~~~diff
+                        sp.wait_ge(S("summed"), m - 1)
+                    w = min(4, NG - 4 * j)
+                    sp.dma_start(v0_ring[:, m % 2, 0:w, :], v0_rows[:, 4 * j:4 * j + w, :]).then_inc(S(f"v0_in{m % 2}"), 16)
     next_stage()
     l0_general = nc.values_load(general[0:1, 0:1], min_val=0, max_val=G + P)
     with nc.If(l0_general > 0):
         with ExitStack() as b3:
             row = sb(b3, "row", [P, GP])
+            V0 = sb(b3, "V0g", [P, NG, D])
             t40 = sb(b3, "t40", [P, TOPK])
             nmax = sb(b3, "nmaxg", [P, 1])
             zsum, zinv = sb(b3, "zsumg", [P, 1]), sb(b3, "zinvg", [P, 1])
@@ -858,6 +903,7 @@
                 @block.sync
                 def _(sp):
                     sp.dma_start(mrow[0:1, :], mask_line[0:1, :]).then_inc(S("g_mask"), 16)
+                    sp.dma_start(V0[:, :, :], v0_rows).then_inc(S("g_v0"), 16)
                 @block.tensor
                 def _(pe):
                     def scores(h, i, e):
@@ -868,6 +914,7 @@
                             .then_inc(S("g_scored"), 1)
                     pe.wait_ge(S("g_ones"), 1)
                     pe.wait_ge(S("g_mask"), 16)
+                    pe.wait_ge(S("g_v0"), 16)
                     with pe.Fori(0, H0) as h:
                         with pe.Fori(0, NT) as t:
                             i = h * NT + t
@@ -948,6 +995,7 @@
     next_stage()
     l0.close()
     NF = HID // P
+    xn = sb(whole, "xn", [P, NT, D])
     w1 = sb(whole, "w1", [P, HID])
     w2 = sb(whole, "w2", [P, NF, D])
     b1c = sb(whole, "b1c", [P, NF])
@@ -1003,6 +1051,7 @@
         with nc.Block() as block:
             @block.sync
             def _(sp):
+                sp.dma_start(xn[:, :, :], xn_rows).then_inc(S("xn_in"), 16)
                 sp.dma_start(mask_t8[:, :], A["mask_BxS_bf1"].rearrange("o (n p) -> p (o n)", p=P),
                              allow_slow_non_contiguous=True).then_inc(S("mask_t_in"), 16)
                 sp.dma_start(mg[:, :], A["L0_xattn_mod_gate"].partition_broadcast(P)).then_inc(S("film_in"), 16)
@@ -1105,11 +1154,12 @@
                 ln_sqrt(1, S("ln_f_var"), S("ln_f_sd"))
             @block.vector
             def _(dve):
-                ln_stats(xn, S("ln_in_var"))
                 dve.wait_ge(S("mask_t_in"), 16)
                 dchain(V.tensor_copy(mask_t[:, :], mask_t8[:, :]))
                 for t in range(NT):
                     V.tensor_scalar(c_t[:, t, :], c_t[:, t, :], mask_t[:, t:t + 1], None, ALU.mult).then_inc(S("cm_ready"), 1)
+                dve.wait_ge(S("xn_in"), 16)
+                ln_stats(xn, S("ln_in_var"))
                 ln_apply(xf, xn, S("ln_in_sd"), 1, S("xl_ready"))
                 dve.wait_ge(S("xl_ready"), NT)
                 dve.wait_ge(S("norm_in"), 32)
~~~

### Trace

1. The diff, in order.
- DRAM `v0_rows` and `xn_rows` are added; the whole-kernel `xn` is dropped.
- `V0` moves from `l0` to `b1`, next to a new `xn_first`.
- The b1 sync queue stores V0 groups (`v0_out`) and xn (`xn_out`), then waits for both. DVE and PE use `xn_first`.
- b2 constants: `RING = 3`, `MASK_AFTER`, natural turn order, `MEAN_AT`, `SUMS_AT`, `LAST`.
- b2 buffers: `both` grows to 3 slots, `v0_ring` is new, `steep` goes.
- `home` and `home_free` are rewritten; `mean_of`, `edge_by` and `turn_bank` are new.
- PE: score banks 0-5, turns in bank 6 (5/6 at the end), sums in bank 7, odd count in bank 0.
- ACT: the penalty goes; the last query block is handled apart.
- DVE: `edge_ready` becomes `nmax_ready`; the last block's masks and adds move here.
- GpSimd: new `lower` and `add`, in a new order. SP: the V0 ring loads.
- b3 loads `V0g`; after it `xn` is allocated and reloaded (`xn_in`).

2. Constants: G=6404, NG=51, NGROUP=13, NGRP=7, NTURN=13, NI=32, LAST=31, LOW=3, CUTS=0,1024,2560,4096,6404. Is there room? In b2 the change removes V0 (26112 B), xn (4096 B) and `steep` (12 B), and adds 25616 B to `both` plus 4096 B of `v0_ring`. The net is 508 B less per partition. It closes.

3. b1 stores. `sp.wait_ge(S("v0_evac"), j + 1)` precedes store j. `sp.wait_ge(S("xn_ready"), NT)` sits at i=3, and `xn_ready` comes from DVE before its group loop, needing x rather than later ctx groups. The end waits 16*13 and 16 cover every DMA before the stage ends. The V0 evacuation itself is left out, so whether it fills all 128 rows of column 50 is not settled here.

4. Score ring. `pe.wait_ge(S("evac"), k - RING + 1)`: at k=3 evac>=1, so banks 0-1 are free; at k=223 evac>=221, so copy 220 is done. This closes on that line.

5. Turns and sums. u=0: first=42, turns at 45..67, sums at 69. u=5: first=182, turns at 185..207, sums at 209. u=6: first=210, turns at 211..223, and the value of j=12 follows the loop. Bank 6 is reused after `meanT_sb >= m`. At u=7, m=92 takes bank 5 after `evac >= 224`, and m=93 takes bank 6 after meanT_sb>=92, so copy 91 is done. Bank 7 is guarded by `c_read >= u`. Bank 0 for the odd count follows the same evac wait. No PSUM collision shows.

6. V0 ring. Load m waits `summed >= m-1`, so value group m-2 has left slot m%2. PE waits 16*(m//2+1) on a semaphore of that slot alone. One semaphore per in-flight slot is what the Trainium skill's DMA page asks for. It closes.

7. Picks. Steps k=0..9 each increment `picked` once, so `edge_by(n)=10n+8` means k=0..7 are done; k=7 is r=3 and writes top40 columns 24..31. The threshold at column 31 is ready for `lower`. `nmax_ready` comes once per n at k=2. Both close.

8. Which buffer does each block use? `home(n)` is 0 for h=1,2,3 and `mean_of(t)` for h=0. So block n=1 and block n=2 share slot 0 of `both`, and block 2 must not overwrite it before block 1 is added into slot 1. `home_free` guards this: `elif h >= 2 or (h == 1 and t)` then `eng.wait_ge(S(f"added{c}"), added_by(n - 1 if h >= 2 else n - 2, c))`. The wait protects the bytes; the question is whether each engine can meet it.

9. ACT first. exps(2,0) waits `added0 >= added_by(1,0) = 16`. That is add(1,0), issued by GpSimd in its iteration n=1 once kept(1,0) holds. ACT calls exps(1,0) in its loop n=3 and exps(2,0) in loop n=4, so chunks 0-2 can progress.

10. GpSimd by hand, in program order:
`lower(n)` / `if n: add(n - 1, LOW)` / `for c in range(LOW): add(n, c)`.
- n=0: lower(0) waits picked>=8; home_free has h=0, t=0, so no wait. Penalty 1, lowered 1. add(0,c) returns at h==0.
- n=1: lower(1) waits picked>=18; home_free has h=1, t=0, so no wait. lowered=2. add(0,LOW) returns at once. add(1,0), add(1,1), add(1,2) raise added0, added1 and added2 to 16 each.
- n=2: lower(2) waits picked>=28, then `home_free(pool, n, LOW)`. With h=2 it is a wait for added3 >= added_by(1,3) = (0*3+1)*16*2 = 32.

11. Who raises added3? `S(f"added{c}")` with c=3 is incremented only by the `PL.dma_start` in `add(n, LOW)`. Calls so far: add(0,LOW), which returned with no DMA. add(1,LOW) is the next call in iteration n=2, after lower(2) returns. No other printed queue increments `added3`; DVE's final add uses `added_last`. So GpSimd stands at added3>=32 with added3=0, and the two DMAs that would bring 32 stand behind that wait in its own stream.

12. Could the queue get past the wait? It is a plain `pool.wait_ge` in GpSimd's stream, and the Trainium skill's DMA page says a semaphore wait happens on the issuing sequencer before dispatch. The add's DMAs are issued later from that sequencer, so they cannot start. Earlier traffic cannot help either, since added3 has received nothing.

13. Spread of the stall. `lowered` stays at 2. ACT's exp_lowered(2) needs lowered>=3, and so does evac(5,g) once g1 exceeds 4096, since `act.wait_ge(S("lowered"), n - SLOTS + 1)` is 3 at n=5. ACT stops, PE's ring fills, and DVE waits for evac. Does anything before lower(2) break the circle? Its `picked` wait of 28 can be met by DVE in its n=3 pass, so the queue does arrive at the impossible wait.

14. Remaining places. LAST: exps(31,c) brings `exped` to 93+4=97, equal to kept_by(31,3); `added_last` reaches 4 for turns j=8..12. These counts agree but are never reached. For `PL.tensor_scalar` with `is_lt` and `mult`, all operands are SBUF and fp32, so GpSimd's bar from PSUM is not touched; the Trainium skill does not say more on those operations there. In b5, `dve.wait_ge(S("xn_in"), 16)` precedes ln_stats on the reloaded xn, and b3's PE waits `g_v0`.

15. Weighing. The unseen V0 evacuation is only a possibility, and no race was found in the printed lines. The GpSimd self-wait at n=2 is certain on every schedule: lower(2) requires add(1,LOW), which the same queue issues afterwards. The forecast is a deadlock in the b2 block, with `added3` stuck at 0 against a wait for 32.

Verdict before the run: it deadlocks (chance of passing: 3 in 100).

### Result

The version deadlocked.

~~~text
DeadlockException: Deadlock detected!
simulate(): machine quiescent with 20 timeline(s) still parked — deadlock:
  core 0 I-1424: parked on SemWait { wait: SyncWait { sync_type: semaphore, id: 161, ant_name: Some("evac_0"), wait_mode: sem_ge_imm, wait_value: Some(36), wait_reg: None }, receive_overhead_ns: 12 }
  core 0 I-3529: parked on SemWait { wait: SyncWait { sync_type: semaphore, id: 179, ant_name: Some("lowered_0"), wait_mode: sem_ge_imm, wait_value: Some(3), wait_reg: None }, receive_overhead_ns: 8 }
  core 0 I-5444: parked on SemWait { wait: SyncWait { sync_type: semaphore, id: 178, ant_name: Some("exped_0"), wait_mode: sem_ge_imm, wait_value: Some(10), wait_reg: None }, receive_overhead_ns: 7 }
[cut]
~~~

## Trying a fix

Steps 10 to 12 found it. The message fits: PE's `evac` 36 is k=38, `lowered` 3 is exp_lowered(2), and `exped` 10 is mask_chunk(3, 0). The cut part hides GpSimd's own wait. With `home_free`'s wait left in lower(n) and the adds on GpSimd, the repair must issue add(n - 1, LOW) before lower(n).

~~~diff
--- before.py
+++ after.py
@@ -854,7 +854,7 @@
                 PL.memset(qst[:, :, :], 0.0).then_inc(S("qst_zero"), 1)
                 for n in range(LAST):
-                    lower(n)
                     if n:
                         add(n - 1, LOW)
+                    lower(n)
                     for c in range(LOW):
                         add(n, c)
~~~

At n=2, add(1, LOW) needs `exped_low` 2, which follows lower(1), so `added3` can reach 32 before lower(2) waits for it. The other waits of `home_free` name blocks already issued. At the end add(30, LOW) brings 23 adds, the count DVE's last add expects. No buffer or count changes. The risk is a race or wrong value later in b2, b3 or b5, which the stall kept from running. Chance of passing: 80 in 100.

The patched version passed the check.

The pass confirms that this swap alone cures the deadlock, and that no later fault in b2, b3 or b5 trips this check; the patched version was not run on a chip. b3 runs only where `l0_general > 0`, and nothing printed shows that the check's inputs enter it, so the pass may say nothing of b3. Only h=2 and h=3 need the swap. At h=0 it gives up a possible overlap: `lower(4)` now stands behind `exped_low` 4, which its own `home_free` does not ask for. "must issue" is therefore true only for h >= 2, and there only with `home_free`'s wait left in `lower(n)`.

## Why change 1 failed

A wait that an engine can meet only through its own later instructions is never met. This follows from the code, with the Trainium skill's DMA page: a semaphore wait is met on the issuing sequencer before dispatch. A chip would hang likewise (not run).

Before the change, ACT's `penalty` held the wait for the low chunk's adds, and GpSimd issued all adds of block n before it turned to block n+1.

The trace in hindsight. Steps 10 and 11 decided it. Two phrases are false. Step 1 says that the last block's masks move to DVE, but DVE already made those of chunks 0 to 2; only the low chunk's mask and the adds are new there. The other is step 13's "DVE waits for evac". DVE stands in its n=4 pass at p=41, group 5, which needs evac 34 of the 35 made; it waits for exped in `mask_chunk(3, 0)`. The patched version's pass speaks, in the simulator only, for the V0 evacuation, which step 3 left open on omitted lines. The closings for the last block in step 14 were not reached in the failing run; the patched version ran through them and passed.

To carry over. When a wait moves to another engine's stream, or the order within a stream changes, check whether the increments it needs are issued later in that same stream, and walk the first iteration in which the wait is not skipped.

--- WHAT THE TASK REQUIRES ---
Return, from the entries, each line that holds "banks".

--- OUTPUT FOR THIS EXERCISE ---
- PE: score banks 0-5, turns in bank 6 (5/6 at the end), sums in bank 7, odd count in bank 0.
4. Score ring. `pe.wait_ge(S("evac"), k - RING + 1)`: at k=3 evac>=1, so banks 0-1 are free; at k=223 evac>=221, so copy 220 is done. This closes on that line.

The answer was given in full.